As some sports fans might know, Ross, who is from Richmond, is a much beloved figure in Virginia and in the college coaching ranks. I interviewed him just before his first season at West Point was to start. Ross was enthusiastic about returning to coaching, but he knew his job at Army would not be an easy one. Anyone who knows him will tell you he did his best; he always did.
From Benedictine to West Point
by F.T. Rea (Sept. 2004 issue of FiftyPlus)
Fresh out of Virginia Military Institute, Bobby Ross took on his first mission as a football coach in 1959. Benedictine High School’s dynamic athletic director, Warren Rutledge, hired the 22-year-old Ross coming off of a stellar athletic career at Benedictine and VMI. Now, forty-five years later, it seems the last mission of Ross’ distinguished coaching career -- which includes a college national championship and a trip to the Super Bowl -- will be to restore a measure of dignity to the pigskin program at the United States Military Academy.
Ross’ predecessor at West Point, Todd Berry, posted a 5-42 record before he was mercifully relieved of command in the midst of last season, a campaign in which Army eventually lost all thirteen of its scheduled games
Ross, at 67, obviously has his work cut out for him.
Some say this mission can’t be accomplished in the money-driven, brave new world of so-called amateur sports.
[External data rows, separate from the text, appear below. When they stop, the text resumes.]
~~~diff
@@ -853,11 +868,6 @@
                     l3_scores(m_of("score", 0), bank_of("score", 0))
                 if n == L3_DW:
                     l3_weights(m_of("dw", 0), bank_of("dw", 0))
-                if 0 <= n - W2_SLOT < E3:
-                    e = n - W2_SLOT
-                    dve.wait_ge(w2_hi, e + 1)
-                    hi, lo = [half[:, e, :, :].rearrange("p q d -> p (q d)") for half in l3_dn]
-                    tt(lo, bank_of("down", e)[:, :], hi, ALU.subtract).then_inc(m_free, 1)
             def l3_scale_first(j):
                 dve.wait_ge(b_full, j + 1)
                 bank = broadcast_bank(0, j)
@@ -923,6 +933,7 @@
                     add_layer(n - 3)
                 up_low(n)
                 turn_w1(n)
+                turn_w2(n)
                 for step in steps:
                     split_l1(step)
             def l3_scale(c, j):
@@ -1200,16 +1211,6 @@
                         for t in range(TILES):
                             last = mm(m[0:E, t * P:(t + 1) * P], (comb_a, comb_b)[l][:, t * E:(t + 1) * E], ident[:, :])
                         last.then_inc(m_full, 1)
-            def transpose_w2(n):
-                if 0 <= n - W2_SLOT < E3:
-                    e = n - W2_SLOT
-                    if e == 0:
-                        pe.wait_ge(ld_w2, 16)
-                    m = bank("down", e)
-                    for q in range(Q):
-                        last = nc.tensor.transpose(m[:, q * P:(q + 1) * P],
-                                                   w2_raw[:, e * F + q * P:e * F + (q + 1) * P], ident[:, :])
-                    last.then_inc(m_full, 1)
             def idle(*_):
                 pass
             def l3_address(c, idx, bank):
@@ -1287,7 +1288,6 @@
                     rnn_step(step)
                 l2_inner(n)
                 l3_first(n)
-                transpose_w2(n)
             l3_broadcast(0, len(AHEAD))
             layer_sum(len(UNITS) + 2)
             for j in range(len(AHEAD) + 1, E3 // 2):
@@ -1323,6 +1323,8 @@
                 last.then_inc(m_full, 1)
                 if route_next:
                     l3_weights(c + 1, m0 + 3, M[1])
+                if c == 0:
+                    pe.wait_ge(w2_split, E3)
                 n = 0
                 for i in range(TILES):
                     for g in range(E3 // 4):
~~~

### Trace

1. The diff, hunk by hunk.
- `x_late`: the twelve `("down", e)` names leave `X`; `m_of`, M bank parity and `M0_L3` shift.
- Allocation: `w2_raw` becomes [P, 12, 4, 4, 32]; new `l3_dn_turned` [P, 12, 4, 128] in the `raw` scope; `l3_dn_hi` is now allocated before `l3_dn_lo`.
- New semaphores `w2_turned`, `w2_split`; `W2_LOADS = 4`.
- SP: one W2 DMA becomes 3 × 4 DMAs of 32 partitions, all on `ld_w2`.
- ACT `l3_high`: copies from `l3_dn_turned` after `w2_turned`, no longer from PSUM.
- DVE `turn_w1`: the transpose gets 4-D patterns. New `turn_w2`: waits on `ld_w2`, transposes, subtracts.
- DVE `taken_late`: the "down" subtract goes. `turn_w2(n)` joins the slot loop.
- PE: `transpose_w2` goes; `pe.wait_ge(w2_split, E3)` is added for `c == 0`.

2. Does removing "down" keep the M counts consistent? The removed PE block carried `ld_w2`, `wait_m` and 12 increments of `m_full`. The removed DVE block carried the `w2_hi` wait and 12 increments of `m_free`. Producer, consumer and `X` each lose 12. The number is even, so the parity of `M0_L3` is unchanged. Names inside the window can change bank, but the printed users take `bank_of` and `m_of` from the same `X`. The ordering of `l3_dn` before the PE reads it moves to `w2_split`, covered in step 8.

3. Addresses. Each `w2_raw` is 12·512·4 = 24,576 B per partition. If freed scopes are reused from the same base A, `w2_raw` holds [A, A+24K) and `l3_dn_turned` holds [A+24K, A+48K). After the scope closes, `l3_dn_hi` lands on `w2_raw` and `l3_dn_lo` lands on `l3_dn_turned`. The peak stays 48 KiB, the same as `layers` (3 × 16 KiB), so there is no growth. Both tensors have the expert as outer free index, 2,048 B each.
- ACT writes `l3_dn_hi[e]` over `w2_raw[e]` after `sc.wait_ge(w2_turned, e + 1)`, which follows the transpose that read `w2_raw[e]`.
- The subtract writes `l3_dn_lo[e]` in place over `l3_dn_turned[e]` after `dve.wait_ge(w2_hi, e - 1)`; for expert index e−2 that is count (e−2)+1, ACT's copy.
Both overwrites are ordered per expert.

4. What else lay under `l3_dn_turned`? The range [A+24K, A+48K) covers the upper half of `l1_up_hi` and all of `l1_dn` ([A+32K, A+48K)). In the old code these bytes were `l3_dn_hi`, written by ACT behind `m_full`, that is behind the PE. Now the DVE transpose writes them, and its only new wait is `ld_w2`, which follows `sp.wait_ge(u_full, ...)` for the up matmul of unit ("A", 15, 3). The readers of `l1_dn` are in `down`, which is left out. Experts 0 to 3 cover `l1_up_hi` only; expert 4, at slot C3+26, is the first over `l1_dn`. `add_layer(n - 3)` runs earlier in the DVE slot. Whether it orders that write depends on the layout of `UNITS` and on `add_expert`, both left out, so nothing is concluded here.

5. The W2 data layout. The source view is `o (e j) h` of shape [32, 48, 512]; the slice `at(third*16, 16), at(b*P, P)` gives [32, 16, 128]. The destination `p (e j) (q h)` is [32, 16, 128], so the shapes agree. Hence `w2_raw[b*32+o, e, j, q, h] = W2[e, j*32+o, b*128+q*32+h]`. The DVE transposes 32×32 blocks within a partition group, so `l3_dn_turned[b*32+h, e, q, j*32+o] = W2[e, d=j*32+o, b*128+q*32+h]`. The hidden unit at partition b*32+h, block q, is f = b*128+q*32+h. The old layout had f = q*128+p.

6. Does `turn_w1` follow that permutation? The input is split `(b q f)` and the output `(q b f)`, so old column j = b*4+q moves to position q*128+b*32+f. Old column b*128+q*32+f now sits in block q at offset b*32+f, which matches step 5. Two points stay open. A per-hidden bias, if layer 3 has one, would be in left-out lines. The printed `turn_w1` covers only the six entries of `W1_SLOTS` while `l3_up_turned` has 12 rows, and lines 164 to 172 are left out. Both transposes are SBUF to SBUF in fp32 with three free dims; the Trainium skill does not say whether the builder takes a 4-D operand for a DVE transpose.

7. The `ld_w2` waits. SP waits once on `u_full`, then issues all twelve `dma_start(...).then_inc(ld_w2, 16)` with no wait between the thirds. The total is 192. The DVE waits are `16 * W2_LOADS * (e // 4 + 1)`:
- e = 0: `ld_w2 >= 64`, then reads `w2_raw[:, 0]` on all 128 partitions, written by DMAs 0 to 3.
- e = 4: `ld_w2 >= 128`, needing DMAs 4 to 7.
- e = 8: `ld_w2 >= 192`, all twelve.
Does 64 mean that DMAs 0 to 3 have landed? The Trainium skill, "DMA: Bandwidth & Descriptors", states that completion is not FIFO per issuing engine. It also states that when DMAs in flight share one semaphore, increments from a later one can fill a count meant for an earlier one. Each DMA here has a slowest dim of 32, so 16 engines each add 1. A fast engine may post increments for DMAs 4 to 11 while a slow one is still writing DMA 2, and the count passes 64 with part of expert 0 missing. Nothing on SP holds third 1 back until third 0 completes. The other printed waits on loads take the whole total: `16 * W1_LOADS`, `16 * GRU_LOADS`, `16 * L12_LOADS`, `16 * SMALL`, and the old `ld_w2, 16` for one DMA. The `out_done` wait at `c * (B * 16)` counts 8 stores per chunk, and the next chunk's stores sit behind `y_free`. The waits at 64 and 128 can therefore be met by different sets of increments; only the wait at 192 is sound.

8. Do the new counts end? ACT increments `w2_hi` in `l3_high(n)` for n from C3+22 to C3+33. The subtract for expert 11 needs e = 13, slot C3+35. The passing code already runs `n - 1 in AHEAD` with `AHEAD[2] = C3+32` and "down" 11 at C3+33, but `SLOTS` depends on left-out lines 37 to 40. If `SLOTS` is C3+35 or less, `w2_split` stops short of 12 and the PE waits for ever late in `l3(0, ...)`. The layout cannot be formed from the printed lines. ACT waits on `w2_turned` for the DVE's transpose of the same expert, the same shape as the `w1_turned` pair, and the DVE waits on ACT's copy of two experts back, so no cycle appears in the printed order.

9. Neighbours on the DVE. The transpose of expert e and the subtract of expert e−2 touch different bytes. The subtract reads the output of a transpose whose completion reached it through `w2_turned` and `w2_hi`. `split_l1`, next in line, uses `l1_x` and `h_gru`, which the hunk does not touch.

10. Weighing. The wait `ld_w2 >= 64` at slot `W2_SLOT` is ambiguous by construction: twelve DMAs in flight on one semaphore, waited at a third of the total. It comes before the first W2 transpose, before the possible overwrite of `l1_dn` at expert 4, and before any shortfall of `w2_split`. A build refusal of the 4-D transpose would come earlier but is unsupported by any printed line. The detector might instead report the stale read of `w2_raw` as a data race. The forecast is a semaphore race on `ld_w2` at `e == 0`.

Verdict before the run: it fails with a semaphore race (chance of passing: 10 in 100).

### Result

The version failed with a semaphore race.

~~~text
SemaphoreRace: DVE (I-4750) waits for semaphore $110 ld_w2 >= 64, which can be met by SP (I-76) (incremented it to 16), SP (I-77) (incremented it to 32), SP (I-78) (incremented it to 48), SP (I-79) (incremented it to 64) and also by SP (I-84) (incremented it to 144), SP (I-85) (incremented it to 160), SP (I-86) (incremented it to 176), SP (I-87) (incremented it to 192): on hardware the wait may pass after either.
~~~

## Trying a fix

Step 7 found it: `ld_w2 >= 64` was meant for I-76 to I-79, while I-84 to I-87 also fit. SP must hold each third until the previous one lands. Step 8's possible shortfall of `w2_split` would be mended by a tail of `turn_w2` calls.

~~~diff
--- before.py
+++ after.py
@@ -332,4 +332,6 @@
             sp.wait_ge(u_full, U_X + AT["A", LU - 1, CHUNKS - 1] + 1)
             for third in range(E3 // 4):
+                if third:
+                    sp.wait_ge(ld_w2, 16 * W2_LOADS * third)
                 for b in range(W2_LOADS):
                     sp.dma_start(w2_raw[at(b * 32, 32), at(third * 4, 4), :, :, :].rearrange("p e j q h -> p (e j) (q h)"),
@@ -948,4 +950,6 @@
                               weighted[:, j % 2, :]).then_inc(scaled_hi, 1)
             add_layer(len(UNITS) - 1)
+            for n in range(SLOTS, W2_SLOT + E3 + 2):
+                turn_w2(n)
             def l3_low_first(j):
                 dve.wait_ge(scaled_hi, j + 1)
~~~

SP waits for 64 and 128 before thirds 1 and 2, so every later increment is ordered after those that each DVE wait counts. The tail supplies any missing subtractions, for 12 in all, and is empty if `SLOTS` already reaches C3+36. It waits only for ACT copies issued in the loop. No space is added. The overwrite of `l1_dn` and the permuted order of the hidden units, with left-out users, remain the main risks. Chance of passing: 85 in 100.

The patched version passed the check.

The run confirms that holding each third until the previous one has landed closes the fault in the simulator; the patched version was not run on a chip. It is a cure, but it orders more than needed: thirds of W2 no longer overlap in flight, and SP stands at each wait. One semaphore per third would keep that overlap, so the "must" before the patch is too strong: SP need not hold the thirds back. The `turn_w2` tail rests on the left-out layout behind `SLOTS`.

How can he attract today’s top athletes to such an academically challenging institution, with a five-year military commitment in a time of war to follow? Others suggest that Ross, himself, is simply out-of-date.
Fine: Coach Ross is at ease operating as the underdog. Yes, and looking beyond the “0-13” and the “67,” Ross and West Point seem to be a perfect fit in many ways. Perhaps most importantly, right now they need one another.
The search committee that lured Ross out of retirement knew that its situation called for more than just a smart, tough-minded football coach. It cried out for a man who understood the Academy’s military-based system, who could hit the ground running. Having worn the cadet uniforms of both Benedictine and VMI, and coached at The Citadel, Ross certainly knows his way around a cadet corps.
Thus, with a natural grasp of the importance of tradition at West Point, Ross is accentuating the positive. “Coaching at a place like this,” he said, “is college football in its purest form. No compromises are made here.”
Ross’ most recent stint as a head coach was in the National Football League with the Detroit Lions. Two-thirds of the way through the 2000 season, his fourth in Detroit, Ross announced he was stepping down, due to mounting health concerns. Cynics assumed he was burned out. Truth be told, his decision was precipitated by the reappearance of painful blood clots in his right leg (his father had suffered from similar problems, and eventually lost both of his legs).
Why did a man who shouldn’t have anything to prove come out of a comfortable retirement? With a clarity that might well flow from being accustomed to fielding the same questions repeatedly, Ross answered politely: “I felt like I had a lot of energy. Then the competitive instincts were returning.”
When Ross speaks of football, his voice reveals little about his state of mind. It’s his business, after all, and he sounds much like the thoughtful professional. On the other hand, when he talks about Chiocca’s, a restaurant in Richmond’s Benedictine neighborhood -- “The best roast beef sandwich I've ever had!” -- or afternoon walks through the same neighborhood, where his wife grew up, or when he reminisces about old ballfields such as Hotchkiss, near where he grew up, and the diamond in Byrd Park where Benedictine used to play its home games, his warmth for his hometown is unrestrained
“I love Richmond,” said Ross, with his unchanged Richmond accent. “It's my home, and always will be.”
Ross and his wife, Alice, have five children and fifteen grandchildren. His son Kevin, who graduated from the Naval Academy in 1988, is now on his father’s staff, serving as Army’s offensive coordinator.
Asked about Bobby Ross, Benedictine's current athletic director, Barry Gibrall, pointed out that Ross has often helped the school, sometimes under a veil of anonymity. While he was serving on the school’s Board of Trustees, for instance, Ross noticed the Cadets football uniforms weren’t all precisely the same shade of green. Ross fixed it, but typically, he wanted no credit.
"The new renovations, state-of-the-art locker room and weight room, are a direct result of Coach Ross’ generosity,” Gibrall added. “He tears up when he remembers where he came from. He’s a Highland Park guy who has gone far. He doesn’t forget it.”
In recognition of this strong bond, last May Benedictine named its Goochland County football field Robert J. “Bobby” Ross Stadium. Gibrall said that Ross was surprised and characteristically humble about the announcement, saying he didn’t deserve it.
Gibrall, who played his football at Benedictine in the early-sixties, chuckled. “No one deserves it more! His name was the only one that came up.”
“He’s the greatest human being I've known in my life,” said Johnny Siewers, who played on the Benedictine basketball team with Ross for two seasons. “He never did anything wrong.”